Getting Too Late To Short

Everybody always tries to figure out the next move in the market, me included.  But, I realize I don’t have to determine if the next bull market is around the corner or not.  Going back to the 2000-2003 bear market, there were plenty of good rallies that we made money on.  But, they weren’t the start of a new bull market.  So, I like to watch the market like a pendulum.  That pendulum is the emotions and the people agreeing with each other. 

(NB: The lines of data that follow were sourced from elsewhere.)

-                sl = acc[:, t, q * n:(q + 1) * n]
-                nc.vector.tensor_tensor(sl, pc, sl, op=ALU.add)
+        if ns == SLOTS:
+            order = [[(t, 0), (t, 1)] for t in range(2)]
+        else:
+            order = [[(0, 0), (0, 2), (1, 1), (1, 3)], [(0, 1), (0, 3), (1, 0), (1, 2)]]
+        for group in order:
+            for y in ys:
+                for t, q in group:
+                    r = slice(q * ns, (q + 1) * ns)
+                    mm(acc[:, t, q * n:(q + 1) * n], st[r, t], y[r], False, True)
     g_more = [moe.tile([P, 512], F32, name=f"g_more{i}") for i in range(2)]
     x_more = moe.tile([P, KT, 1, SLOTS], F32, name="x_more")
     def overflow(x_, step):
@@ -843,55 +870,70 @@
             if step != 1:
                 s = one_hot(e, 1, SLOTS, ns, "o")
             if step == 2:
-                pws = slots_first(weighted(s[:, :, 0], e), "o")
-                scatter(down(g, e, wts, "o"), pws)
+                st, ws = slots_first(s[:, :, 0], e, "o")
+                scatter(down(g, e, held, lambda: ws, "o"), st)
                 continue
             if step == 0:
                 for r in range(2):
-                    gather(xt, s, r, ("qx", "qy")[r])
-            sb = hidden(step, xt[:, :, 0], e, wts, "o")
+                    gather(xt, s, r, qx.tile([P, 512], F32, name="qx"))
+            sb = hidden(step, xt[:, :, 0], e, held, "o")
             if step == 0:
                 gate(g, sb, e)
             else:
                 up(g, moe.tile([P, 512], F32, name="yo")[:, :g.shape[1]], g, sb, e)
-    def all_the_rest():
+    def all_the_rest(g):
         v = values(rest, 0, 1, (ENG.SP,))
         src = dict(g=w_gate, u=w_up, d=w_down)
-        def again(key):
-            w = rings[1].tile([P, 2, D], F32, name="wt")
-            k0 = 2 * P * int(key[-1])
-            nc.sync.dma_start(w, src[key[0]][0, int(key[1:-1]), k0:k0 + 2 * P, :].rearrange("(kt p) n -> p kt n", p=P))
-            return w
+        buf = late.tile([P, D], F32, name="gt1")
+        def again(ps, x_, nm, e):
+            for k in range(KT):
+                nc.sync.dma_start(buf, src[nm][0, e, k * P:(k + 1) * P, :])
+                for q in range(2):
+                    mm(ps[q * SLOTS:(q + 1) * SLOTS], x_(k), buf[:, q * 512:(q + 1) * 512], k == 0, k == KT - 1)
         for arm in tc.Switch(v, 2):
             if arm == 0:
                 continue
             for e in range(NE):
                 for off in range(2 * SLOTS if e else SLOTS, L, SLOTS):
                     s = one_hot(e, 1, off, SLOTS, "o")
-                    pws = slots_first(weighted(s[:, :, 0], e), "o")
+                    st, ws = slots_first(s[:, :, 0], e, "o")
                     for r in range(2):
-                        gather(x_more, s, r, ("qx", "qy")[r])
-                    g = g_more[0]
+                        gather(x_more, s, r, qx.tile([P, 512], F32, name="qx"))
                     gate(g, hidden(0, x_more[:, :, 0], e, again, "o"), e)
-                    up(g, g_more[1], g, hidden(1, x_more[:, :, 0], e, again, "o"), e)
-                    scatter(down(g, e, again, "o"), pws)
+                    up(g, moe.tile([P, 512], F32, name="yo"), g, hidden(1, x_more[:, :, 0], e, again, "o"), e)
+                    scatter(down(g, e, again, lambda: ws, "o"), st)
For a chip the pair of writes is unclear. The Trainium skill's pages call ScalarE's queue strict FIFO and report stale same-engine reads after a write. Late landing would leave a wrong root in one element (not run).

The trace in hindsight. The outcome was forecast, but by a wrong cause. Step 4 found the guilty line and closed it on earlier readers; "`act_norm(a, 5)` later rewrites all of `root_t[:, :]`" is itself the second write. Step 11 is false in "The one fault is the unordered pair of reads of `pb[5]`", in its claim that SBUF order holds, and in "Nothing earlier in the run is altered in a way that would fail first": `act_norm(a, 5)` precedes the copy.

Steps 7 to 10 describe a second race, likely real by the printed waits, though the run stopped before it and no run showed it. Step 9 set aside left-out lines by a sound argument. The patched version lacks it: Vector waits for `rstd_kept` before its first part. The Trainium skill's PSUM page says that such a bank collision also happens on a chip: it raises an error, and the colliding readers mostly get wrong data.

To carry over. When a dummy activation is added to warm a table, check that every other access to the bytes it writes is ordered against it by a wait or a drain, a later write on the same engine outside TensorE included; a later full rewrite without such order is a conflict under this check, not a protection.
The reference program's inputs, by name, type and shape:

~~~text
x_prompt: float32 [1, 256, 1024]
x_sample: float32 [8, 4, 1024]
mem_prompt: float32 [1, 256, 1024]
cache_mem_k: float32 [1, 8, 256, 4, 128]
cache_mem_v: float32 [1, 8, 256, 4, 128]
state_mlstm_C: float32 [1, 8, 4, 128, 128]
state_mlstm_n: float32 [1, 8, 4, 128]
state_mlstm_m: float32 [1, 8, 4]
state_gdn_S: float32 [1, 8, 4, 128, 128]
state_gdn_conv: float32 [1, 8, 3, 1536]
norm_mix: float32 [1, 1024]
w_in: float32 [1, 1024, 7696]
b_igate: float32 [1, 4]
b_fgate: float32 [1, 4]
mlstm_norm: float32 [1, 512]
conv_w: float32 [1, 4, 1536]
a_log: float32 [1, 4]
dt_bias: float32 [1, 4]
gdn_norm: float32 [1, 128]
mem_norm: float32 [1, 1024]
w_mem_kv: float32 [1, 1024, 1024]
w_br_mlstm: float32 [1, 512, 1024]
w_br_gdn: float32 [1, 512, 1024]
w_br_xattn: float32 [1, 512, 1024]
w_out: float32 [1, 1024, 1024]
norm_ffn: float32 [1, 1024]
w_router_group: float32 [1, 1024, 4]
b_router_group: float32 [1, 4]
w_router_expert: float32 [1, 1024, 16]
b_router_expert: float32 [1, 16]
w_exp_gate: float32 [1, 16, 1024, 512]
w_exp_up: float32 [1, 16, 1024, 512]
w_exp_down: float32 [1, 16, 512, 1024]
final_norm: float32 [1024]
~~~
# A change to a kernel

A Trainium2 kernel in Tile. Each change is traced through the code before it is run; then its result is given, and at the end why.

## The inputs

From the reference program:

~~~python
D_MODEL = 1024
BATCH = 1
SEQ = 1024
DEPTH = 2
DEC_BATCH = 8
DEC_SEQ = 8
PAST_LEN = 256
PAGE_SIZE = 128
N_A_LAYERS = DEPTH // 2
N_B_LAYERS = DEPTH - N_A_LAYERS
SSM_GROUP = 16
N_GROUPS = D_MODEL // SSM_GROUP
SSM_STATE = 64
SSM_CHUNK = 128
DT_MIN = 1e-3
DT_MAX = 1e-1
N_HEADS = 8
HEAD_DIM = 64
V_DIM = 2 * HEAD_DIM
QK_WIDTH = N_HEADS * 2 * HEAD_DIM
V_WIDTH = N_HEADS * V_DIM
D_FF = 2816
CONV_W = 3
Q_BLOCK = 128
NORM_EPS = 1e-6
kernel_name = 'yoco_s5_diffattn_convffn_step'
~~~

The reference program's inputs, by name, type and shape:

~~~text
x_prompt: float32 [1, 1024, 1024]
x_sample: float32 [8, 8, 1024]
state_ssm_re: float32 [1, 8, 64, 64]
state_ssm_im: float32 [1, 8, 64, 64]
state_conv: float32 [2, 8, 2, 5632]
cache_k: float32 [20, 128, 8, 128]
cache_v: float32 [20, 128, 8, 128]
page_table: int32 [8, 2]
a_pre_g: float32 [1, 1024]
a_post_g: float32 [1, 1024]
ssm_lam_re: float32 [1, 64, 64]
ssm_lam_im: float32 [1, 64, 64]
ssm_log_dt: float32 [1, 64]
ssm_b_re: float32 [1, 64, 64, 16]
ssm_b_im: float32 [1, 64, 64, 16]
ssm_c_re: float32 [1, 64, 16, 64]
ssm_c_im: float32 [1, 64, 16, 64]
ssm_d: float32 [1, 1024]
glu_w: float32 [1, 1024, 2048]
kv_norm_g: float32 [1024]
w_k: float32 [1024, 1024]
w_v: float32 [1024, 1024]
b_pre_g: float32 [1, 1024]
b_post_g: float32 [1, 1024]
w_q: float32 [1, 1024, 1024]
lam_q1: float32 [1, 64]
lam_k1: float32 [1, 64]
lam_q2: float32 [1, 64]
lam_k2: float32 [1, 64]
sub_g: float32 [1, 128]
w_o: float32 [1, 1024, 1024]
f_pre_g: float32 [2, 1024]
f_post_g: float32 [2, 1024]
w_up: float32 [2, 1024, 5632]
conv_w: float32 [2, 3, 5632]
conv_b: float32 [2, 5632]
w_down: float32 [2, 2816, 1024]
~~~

The average Joe now thinks we’re in a recession and bear market.  So, you’re seeing the results of that.  The conversion from stocks to bonds and cash.  That has caused many of the oscillators I watch to get oversold.  There are too many I watch to list them all.  They aren’t all oversold, but enough of them are to where we are perhaps in the 8th or 9th inning of THIS correction.  Just when you feel like tossing in the towel, that’s when we’re close.  I say THIS correction, because just like the spring rally, we could get a 10% or even a 20% rally in the indices and still be in a bear market.  But, nevertheless, we want to ride that rally when it comes. 

But, for now, if you own shorts like I do, don’t sell them just yet.  But, if you’re holding too many stocks and you can’t sleep at night, you may want to average out because if you sell everything today, you and I both know where the market’s going.  UP!  That’s how Mr. Market works.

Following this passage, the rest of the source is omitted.